紀老爺跟陸姨娘很快跟上,李氏神色複雜,終於也還是移步。
產房是老早就佈置起來的,分成房間跟小廳,幾人進入小廳時,剛好聽到第二聲啼哭。
紀老爺抱著二兒子的嫡長子,耳邊聽得另一個醫娘道:「第二個也是小公子,恭喜老爺太太,多子多孫。」
紀頤溯只看了眼兒子,快速往內間走去。
連生兩個孩子,內間自然一團亂,產婆跟醫娘們看到二少爺進來,莫不嚇一跳,面面相覷中,倒是林嬤嬤開口了,而且勇猛非常的伸手擋了他一下,「姑爺怎麼進來了,裡頭可亂著。」幸好有個屏風擋著。
「你家小姐可好?」
「還醒著,等醫娘給小姐換好衣服床褥,就可以喝藥。」見他似乎要進去,連忙又伸手,「姑爺,女人剛剛生完孩子,丑。」
「不要緊。」
這下,連林嬤嬤也擋不住了。
他轉過百鳥屏風,見羊草洗了熱手巾,便直接從羊草手上拿過,坐在床沿,輕輕給妻子擦臉。

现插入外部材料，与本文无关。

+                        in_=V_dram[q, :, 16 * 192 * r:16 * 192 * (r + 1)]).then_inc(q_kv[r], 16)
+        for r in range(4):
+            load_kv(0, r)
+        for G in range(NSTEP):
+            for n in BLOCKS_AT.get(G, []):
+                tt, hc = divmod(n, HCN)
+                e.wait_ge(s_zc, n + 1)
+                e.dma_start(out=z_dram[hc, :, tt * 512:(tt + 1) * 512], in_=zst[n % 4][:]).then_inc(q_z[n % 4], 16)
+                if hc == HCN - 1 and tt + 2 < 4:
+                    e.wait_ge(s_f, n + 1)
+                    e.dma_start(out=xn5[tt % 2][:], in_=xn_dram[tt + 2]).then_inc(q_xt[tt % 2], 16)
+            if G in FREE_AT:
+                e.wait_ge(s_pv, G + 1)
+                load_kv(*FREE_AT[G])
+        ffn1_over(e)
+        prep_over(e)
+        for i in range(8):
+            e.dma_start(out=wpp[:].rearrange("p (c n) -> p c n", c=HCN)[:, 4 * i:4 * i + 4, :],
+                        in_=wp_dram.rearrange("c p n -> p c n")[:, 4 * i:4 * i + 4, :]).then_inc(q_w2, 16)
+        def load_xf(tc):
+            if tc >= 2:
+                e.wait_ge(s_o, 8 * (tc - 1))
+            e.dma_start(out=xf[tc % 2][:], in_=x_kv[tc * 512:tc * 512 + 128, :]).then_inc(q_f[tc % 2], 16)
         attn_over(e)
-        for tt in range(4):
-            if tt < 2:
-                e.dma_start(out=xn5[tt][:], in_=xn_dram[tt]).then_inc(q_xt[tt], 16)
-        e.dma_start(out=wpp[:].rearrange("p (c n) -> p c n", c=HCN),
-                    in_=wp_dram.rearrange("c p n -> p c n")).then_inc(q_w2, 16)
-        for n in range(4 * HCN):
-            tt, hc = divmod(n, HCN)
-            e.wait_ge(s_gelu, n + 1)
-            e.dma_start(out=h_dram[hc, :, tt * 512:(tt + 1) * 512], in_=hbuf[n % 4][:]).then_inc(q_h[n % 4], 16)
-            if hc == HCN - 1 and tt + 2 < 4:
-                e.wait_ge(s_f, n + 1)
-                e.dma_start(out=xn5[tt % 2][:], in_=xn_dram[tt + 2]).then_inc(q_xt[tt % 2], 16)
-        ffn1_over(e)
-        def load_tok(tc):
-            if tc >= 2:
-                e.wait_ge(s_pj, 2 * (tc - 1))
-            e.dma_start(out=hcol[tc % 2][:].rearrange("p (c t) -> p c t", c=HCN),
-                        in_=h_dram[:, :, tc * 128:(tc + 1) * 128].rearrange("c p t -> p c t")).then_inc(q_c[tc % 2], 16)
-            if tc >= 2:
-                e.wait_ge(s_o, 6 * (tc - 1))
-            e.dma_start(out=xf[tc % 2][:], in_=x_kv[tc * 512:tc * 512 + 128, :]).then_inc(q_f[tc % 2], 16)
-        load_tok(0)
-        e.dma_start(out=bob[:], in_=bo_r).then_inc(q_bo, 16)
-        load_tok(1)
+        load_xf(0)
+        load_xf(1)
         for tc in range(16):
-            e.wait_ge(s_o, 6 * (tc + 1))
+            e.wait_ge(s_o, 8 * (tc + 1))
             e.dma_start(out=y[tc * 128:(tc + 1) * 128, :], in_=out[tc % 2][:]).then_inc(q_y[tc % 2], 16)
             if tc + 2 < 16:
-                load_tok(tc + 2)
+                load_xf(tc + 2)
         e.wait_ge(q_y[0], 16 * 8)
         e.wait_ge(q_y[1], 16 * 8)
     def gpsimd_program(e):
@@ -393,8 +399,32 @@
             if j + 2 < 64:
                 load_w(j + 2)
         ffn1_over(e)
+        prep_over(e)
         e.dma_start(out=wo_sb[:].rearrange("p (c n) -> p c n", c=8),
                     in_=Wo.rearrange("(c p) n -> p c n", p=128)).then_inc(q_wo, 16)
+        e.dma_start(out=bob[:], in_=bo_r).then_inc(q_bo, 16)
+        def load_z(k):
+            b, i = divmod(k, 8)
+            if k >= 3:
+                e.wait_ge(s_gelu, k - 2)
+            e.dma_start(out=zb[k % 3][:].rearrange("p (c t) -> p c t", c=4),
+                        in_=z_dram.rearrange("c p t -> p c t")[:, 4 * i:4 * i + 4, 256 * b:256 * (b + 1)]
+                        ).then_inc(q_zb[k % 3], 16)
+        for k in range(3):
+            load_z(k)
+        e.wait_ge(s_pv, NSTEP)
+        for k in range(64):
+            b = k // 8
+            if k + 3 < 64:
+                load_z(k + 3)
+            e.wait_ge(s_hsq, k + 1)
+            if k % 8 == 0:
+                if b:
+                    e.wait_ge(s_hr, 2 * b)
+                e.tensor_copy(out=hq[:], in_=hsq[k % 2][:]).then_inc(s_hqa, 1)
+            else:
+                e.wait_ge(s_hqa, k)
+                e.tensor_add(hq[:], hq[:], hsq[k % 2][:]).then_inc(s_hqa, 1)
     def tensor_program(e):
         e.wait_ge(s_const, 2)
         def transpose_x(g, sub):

李知茜生得超痛,超累,此刻見他沒有忌諱,感覺倒是好上許多,「看過孩子了沒?」
「只看到大的,小的還沒見。」
「真的像醫娘說的那樣,紅通通,皺巴巴?」
「是,不過大一些就好了。」他把手巾遞給羊草,接過醫娘盤子上的藥,一杓一杓的餵她。
她喝完,忍不住噗哧,「行了,你不用勉強自己講什麼,我知道就行。」
這男人真有意思,滿心的話,眼睛都洩露啦,但又憋不出一句。起初嫁給他是為了逃離田大人毒手,可越是生活,越是覺得嫁到良人。
光是她懷孕十個月,閑雅院中無通房這點,就值得獎勵他兩隻雞腿。
歐陽大夫每十日到府診脈,他一定在旁邊,八個月時,閑雅院開始佈置起產房,他一件一件都親自看過,找產婆,醫娘,奶娘,更是打聽又打聽。
女人產子,過程冗長,又是痛又是累,自己現在肯定不好看的,他卻是一點嫌棄的樣子都沒有,給她擦臉時的神情,似在說千言萬語。
李知茜拉著他的袖子,「我想看看孩子。」
「高嬤嬤。」紀頤溯揚聲道,「把兩位小公子抱進來。」
不一會,一個中年婆子進來,一臉為難,「回二少爺,二少奶奶,老爺跟陸姨娘一人抱一個,看得正高興,捨不得撒開。」
李知茜一怔,繼而笑了,「那不要緊,我先睡會。」
高嬤嬤見二少爺沒發脾氣,倒也鬆了口氣,「少爺去外廳吧,二少奶奶現在不用力,很快會覺得冷,得把暖爐搬進來,不然等睡著了會著涼,月子受寒,以後要生大病的。」
「你們幾個,好生伺候。」
「是。」
紀家有的是銀子,什麼補品都捨得買,李知茜又從小頭好壯壯,沒幾天就下床趴趴走,還不到十天已經回正房睡了。
兩娃就安置隔壁,紀頤溯賞銀十分大方,奶娘跟丫頭都打起十二分精神照顧,雖然離白白胖胖還有段路,但已經不像剛出生時那樣皺巴巴了,總之,現下只會吃吃睡睡的小娃看在親爹親娘眼裡,是很可愛的,小傢伙就算只打呵欠,都讓兩人由衷開心。
至於名字,紀老爺早請人算好了,哥哥叫做紀河順,弟弟叫紀流順。
元宵過後幾日,李知茜跟紀頤溯正在房裡逗孩子,玉硯進來說松柏院有事,太太這一兩日可能會藉著看孩子的理由過來。
紀頤溯讓奶娘把孩子抱去側間,「說清楚些?」
「大小姐在鄭府過不下去,直接跟鄭太太說要自請出府,鄭太太請人來通知,大概是說,是你家女兒要和離,可不是我們鄭家嫌棄她嫁妝沒進門要休妻。」
李知茜問:「那太太的意思如何?」
「太太倒沒說,但當初兩家說親條件就是嫁妝要三十萬兩,鄭家嫡少爺才肯娶商家女為正妻,誰知道銀兩在梅花府境內被劫,如果鬧大,是鄭正輔治府不嚴,所以只能把事情蓋過去,一樣開大門迎花轎,可鄭家吃了這悶虧,又怎麼可能善待大小姐,太太一直到鄭家這回派人來,才知道嫁妝被劫,自然也能推敲出女兒求去,應該是與此事有關。」